Kini baru aku lihat ada bulir bening mengalirkan dari pelupuk matanya.
"Terimakasih Elen, aku tidak menyangka kamu dan suamimu benar-benar orang baik. Kalian menolong orang benar-benar tulus tanpa memandang kalau orang itu pernah menghancurkan hidup kalian," ujar Nina terisak.
"Hehe…. "
Aku tertawa sembari menghapus air mataku menahan haru.
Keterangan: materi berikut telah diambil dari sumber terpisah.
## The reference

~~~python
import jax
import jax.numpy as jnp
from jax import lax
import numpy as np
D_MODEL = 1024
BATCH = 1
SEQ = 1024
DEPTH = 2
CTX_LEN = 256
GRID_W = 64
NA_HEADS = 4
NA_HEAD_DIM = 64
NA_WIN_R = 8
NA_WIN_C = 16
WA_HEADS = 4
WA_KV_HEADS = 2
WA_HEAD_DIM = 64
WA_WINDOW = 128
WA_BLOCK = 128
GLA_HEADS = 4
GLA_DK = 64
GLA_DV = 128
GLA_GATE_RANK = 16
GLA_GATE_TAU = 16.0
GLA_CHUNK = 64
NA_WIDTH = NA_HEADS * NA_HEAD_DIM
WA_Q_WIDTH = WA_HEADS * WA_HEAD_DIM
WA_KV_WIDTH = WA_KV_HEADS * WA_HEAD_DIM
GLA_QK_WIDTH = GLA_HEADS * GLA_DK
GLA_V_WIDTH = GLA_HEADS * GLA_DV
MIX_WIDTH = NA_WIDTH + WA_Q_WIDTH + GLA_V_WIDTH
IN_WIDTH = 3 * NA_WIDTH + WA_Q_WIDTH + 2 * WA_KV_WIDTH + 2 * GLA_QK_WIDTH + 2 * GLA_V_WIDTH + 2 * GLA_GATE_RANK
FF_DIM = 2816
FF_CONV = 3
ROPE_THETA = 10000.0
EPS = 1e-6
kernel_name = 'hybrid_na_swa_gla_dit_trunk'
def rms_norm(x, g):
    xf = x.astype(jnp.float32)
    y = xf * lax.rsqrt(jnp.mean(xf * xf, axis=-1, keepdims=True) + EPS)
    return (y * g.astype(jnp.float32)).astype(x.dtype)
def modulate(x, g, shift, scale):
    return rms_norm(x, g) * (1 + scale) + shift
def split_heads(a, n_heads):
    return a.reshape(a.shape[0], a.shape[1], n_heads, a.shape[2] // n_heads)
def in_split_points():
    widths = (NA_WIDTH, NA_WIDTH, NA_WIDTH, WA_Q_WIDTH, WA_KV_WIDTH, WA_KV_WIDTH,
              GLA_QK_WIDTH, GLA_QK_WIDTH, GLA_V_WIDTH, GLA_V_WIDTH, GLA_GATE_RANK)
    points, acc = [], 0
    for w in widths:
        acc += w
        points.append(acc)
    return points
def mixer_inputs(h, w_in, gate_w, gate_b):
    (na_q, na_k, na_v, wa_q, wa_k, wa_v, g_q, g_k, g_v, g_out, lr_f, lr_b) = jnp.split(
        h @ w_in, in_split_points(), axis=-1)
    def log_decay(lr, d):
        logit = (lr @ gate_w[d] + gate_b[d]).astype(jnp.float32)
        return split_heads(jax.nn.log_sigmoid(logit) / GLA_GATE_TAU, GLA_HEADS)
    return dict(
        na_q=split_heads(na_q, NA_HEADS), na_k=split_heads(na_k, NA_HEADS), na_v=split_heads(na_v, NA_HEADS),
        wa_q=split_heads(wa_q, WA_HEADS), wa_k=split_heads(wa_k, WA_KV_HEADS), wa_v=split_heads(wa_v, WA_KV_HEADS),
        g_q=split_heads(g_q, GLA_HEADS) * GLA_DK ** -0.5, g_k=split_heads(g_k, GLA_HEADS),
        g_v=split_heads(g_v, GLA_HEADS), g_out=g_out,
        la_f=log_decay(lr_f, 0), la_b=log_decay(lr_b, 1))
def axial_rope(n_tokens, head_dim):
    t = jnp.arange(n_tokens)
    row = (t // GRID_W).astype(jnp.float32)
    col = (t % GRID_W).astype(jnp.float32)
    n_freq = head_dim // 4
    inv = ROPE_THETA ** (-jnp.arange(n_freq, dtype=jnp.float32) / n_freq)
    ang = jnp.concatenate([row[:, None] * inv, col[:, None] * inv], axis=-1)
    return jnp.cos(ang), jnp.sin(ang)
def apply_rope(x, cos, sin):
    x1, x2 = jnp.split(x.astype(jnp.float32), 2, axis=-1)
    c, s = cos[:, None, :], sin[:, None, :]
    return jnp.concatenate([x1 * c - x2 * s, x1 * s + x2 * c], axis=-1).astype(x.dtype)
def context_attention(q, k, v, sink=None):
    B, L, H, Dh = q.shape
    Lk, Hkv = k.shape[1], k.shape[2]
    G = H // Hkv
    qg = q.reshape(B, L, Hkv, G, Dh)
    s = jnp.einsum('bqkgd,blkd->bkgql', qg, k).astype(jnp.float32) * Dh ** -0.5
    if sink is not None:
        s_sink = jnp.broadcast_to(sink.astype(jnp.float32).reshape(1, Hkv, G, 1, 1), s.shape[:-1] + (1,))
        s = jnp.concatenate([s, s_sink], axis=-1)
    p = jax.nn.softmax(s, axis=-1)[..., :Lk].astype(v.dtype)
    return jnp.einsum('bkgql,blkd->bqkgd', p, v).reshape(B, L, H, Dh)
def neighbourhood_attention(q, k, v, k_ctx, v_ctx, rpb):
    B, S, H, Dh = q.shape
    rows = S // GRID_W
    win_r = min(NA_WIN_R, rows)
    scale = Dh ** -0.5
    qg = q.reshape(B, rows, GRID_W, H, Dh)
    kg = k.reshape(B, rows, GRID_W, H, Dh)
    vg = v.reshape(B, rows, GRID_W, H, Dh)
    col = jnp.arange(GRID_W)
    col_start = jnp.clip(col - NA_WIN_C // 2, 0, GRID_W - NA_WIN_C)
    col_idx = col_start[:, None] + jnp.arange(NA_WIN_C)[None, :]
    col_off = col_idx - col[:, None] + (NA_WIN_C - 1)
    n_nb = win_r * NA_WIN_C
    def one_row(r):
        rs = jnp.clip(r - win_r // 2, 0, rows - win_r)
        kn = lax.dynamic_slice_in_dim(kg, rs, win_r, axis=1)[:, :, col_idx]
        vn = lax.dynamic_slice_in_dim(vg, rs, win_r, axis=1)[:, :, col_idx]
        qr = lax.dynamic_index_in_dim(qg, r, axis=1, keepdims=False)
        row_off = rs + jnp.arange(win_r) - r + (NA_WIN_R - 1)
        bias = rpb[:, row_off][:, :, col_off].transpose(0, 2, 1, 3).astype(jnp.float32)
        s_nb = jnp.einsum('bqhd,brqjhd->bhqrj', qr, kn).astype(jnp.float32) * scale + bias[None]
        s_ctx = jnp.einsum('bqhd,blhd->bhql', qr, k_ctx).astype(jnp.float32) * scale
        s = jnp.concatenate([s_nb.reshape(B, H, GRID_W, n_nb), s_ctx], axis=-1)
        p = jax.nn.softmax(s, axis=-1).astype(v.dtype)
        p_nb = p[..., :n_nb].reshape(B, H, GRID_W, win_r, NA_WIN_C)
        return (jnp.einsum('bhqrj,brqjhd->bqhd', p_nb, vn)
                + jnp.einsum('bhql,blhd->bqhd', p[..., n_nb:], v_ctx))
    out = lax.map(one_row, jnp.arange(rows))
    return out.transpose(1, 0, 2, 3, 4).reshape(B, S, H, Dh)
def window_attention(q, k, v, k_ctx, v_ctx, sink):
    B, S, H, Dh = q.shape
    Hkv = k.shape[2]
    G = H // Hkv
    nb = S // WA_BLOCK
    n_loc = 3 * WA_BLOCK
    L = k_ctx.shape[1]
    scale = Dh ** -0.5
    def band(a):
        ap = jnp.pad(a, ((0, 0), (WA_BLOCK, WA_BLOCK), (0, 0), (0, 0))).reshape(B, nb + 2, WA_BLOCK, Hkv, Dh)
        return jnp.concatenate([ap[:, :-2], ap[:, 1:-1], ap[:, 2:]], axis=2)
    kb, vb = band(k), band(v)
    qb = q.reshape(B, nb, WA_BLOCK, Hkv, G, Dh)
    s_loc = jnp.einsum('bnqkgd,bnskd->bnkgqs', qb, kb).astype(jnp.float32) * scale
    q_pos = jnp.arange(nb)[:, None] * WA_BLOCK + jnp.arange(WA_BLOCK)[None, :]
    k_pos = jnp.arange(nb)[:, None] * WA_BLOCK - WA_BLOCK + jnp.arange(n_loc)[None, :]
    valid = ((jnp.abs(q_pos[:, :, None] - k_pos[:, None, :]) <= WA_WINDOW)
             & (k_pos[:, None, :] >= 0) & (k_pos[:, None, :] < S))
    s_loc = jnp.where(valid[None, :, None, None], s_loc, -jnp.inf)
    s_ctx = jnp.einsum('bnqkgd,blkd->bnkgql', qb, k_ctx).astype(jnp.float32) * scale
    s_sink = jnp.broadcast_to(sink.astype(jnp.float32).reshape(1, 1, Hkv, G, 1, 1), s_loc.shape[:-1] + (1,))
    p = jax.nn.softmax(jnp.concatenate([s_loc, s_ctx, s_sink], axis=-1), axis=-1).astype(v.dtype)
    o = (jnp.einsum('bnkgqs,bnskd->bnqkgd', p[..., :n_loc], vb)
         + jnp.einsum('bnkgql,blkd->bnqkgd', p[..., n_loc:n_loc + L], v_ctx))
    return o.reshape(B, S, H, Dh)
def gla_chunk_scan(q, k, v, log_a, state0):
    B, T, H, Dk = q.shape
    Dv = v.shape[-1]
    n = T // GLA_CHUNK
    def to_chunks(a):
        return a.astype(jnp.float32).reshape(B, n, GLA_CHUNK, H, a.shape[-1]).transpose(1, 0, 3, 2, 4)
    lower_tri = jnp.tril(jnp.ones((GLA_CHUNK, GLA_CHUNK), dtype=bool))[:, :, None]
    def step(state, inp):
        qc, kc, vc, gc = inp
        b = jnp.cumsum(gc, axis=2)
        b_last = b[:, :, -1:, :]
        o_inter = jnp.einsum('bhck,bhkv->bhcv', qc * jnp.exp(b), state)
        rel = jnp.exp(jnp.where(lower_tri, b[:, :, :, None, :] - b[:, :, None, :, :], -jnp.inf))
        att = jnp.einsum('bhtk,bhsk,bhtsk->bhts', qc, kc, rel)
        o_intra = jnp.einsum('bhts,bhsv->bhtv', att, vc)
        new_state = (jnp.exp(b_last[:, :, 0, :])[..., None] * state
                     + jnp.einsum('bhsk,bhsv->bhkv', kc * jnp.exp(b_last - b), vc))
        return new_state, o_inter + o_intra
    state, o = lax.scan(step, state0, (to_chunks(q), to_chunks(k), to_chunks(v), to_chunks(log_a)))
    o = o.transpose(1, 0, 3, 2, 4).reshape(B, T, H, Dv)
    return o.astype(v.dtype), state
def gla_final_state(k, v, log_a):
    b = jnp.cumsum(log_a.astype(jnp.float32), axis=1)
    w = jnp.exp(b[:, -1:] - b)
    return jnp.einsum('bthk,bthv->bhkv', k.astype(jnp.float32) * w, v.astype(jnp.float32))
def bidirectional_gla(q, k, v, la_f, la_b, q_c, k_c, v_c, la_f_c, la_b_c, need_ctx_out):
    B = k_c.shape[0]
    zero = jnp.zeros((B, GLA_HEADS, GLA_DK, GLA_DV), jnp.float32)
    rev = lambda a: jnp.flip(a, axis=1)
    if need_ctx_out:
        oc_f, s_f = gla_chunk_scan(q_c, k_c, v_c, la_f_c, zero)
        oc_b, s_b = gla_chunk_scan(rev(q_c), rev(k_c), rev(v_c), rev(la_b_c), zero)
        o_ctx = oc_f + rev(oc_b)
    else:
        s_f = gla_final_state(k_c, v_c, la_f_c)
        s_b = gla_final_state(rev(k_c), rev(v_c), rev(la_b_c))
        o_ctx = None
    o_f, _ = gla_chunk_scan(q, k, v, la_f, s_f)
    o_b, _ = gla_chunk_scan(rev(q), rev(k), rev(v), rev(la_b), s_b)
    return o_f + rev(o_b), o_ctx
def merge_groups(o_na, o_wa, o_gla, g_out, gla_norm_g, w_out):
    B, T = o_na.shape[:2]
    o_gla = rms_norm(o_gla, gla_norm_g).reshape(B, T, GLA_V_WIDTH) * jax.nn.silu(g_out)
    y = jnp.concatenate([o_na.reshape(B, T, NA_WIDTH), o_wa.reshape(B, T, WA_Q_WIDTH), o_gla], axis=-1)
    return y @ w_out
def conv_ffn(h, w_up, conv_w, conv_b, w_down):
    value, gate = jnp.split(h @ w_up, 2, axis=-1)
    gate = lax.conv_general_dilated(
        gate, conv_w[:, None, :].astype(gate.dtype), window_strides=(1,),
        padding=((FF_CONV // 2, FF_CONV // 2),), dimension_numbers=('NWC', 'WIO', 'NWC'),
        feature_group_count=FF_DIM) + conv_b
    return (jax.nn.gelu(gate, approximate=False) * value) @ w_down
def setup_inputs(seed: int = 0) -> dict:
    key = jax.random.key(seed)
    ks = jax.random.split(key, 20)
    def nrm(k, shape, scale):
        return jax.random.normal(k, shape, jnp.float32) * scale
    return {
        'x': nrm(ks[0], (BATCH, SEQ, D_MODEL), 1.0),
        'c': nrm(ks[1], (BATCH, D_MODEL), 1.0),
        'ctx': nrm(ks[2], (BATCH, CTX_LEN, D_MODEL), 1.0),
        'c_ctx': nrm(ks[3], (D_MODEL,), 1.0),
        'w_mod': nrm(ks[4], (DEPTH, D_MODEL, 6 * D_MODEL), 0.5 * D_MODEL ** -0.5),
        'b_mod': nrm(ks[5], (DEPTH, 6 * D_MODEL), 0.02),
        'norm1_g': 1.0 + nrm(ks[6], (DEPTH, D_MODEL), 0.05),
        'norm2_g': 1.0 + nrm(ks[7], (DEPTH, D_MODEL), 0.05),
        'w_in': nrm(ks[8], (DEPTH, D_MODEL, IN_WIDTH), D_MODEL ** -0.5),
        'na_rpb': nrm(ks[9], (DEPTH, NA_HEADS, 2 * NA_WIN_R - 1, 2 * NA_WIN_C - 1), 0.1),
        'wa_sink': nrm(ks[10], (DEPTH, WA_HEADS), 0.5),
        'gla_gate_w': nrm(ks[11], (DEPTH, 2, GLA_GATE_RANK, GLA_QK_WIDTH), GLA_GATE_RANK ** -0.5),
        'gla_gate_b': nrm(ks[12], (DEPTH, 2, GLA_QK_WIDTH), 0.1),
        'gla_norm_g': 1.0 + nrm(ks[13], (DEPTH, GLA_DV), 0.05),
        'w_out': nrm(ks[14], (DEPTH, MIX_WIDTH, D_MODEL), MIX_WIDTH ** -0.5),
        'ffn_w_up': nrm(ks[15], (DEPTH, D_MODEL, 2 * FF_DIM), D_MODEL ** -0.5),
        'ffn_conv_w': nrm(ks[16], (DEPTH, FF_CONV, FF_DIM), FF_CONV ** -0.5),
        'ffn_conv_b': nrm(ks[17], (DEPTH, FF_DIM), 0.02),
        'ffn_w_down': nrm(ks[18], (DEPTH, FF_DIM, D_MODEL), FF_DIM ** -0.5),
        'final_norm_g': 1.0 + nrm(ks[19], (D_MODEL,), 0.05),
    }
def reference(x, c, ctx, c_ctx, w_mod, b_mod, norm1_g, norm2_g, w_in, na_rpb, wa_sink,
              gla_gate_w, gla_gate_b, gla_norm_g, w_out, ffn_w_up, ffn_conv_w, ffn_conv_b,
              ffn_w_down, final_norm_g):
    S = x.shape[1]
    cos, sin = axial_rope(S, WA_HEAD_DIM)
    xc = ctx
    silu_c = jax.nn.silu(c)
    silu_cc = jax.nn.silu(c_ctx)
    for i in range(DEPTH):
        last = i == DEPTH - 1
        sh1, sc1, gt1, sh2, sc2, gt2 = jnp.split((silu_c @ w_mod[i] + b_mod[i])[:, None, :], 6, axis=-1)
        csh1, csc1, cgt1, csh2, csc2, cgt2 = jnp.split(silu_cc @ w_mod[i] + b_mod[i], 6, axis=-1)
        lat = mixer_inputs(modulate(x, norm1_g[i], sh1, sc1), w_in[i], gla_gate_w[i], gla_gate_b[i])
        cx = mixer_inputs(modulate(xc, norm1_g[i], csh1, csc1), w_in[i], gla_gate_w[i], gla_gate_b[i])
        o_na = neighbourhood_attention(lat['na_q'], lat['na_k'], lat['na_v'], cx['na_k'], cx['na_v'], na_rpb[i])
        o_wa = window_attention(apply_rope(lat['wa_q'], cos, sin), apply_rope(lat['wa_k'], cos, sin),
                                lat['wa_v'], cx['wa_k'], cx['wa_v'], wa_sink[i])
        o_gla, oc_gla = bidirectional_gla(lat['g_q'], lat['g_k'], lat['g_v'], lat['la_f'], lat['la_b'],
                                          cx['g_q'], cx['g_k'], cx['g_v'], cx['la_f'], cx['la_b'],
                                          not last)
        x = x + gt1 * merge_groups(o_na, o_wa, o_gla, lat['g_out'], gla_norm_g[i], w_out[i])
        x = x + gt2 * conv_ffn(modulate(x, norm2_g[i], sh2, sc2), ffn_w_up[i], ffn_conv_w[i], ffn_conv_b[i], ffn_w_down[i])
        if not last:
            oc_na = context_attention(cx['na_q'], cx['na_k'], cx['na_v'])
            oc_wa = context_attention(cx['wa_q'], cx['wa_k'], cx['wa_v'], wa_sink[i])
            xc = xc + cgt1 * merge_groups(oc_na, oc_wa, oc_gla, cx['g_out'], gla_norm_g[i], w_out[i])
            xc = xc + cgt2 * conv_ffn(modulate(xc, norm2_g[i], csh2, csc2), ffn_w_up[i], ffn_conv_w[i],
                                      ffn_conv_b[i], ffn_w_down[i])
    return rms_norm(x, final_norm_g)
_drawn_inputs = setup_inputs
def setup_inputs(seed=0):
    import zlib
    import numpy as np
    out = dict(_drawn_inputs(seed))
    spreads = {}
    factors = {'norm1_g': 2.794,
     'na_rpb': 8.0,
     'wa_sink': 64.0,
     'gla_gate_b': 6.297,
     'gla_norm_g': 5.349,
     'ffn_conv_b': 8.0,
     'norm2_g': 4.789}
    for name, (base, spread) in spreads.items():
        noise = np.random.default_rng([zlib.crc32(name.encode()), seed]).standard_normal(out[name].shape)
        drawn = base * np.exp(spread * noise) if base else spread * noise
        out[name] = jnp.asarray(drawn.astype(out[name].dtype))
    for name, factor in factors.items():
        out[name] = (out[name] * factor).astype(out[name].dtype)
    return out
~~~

"Aku memang pernah berniat menghancurkan hidupku, tapi kamu lihat kan, apakah hidupku hancur karena ulahmu. Itu semua berkat pertolongan Tuhan, Tuhan yang maha memberi kukuatan, Tuhan yang maha segala-galanya. Jadi aku harus bersyukur karena apa yang kamu lakukan adalah bentuk kasih sayang Tuhanku agar aku tidak memiliki suami seperti Andrea dan menjadi jalanku untuk menikah dengan kak Anggara.
Jadi apa yang aku lakukan kepadamu adalah sebagai bentuk rasa syukurku atas segala anugerah yang Tuhan kasih untukku, yaitu dengan berbuat baik kepada siapapun. Karena sejatinya Tuhan menyukai umatnya yang suka berbuat kebajikan," ujarku pada Nina.
Setelah selesai menjahit jalan lahir Nina, dokter mengambil bayi Nina untuk dibersihkan.
"Tolong siapkan perlengkapan bayinya bu"
Ucap salah seorang suster kepadaku. Aku. Aku baru ingat kalau kami tak membawa pakaian bayi barang selembarpun.
"Apa dirumah sakit menjual pakaian bayi bu, kalau ada tolong saya beli saja Sekalian," ujar Nina dengan wajah sedih dan dia memandang kearahku.
"Sayang sekali belum ada bu, " jawab suster tersebut.
"Tenang Nina….aku akan kasih tahu suamiku untuk mencarinya diluar sana," ucapku meninggalkan Nina, tanpa mendengar dulu apa yang akan Nina katakan. Bagiku pakaian bayinya lebih penting, takutnya dia kedinginan.
Dengan tergesa-gesa aku melangkah menghampiri kak Anggara yang menunggu diruang tunggu. Betapa aku terkejut saat kak Anggara menyerahkan sebuah koper kecil yang aku tidak tahu apa isinya.